**Your task:** Go through the data below and report how many lines contain "turns"; the reply holds only that number.

**Data excerpts:**
+ + + +
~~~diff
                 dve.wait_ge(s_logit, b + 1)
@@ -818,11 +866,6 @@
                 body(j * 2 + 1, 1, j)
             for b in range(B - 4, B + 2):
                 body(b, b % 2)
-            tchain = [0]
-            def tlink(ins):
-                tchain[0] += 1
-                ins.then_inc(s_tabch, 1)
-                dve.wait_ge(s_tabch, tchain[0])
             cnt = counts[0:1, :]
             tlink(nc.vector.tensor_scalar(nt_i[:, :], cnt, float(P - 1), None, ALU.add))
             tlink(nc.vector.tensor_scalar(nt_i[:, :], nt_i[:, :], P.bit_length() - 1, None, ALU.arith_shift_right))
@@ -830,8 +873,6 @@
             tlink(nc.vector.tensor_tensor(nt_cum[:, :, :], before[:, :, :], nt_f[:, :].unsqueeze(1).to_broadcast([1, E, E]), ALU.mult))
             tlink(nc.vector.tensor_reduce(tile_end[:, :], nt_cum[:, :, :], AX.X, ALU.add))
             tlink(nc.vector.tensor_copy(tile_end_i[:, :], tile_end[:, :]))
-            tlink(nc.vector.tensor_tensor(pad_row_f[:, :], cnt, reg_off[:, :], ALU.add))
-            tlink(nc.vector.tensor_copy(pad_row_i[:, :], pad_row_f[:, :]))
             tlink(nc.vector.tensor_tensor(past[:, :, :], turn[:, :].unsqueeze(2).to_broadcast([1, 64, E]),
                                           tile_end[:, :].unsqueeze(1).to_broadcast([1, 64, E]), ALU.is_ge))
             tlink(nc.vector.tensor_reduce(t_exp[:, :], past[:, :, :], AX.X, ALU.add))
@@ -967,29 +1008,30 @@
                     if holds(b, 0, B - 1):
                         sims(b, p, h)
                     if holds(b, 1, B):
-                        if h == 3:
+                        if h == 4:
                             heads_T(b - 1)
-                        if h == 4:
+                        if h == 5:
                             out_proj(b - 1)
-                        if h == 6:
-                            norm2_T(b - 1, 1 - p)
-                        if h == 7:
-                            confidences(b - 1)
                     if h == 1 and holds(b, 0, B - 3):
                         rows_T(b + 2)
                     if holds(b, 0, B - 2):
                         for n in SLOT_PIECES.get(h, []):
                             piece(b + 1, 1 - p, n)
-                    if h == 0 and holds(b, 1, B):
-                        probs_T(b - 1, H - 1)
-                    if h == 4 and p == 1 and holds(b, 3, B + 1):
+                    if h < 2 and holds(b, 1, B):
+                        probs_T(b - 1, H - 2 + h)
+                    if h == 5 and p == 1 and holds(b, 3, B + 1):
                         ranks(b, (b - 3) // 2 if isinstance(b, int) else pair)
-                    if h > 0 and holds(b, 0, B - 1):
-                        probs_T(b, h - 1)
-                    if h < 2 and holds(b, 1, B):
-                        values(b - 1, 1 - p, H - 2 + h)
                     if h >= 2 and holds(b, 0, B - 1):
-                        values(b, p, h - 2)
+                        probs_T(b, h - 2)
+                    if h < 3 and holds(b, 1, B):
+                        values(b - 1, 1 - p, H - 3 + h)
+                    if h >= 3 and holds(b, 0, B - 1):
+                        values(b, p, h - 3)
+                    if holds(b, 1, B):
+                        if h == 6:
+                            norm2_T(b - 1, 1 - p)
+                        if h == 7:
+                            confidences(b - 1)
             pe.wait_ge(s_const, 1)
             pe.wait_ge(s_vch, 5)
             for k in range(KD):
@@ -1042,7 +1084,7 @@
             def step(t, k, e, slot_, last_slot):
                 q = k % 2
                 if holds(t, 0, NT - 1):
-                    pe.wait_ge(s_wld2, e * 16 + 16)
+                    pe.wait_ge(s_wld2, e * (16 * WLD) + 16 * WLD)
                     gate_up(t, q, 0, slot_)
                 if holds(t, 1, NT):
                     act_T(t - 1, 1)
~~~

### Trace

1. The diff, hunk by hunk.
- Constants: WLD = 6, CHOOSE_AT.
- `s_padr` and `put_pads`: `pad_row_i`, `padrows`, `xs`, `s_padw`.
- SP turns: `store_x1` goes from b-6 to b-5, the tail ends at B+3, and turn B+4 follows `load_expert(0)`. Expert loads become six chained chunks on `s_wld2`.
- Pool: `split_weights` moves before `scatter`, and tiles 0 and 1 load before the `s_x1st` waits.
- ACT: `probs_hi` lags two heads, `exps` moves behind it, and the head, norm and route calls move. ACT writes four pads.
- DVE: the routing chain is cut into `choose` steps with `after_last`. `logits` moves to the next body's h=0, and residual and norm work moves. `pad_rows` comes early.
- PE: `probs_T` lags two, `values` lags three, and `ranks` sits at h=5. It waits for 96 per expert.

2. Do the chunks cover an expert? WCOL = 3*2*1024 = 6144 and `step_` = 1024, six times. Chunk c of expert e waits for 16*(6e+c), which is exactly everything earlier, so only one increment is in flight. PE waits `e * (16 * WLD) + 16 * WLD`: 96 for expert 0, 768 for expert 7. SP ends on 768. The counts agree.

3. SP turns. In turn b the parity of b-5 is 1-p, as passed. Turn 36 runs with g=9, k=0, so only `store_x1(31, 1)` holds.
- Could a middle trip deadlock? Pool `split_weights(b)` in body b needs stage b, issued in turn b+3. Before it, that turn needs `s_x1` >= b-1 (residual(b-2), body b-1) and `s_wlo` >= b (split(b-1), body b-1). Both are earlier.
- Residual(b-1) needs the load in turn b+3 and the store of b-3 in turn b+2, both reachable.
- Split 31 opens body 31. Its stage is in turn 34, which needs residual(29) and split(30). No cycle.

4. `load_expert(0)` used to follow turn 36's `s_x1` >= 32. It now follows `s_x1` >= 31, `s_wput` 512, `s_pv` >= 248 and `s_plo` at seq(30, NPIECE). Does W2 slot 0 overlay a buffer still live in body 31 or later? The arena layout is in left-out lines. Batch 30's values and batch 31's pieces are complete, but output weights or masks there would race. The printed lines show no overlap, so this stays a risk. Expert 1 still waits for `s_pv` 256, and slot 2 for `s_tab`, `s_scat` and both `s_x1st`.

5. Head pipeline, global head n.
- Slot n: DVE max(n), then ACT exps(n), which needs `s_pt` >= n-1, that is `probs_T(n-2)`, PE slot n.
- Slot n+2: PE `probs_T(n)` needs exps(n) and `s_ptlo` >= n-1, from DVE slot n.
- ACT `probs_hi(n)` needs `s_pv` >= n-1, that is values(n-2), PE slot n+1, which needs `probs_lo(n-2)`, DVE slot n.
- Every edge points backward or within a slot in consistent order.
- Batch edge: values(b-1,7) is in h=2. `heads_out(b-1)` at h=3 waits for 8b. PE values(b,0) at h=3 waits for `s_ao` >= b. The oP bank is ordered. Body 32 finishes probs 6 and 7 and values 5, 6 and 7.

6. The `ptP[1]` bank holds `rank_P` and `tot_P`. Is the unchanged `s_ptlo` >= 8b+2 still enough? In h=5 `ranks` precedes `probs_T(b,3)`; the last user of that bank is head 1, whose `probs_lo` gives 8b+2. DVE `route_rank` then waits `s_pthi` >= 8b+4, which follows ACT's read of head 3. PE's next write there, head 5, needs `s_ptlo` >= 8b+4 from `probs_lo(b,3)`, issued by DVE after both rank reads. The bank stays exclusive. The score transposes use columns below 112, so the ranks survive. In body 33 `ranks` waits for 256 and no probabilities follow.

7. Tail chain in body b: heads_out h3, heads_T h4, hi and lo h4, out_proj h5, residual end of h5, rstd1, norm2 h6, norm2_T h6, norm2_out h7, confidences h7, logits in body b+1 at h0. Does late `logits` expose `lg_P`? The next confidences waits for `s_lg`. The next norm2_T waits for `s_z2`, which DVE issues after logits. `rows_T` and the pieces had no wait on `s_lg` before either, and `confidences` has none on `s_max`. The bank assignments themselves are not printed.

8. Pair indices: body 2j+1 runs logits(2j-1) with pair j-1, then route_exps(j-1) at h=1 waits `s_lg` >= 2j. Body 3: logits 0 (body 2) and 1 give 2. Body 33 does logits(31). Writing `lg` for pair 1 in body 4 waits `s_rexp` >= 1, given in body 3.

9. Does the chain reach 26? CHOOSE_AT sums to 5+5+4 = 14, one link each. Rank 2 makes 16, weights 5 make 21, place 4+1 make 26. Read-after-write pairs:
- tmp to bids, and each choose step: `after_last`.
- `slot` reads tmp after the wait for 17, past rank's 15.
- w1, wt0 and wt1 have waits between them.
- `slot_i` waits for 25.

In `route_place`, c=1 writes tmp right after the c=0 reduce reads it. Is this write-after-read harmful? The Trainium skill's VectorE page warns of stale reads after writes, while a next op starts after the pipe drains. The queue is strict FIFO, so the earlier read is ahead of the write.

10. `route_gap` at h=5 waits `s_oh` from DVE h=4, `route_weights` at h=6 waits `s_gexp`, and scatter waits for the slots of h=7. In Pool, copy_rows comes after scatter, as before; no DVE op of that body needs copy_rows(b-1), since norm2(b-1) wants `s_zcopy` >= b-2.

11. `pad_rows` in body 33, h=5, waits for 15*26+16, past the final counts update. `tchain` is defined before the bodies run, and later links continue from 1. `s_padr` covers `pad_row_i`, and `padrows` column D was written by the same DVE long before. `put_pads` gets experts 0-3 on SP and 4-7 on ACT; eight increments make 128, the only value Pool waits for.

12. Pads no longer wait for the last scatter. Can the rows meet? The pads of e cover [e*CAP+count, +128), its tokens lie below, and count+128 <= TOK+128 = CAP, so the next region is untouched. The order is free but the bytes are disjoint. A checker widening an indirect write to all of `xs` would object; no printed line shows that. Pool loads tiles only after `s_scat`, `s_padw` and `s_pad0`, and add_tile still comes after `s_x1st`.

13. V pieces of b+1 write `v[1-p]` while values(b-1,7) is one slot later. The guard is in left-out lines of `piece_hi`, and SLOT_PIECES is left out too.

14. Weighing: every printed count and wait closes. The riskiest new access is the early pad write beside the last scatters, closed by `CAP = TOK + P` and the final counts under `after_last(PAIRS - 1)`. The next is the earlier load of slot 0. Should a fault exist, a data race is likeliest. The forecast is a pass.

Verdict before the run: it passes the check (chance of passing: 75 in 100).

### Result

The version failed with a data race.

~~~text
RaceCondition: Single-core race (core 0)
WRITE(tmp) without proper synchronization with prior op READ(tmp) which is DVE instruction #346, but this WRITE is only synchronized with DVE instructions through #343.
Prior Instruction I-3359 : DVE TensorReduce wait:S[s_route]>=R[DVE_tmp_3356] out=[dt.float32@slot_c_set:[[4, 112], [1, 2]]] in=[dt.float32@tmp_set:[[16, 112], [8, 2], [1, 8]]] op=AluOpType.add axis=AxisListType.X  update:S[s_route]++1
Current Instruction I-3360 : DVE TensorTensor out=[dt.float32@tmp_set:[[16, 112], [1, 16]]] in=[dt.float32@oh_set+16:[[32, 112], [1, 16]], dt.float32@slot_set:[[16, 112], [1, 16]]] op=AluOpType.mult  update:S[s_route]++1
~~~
+ + + +
**Exercise output:** 2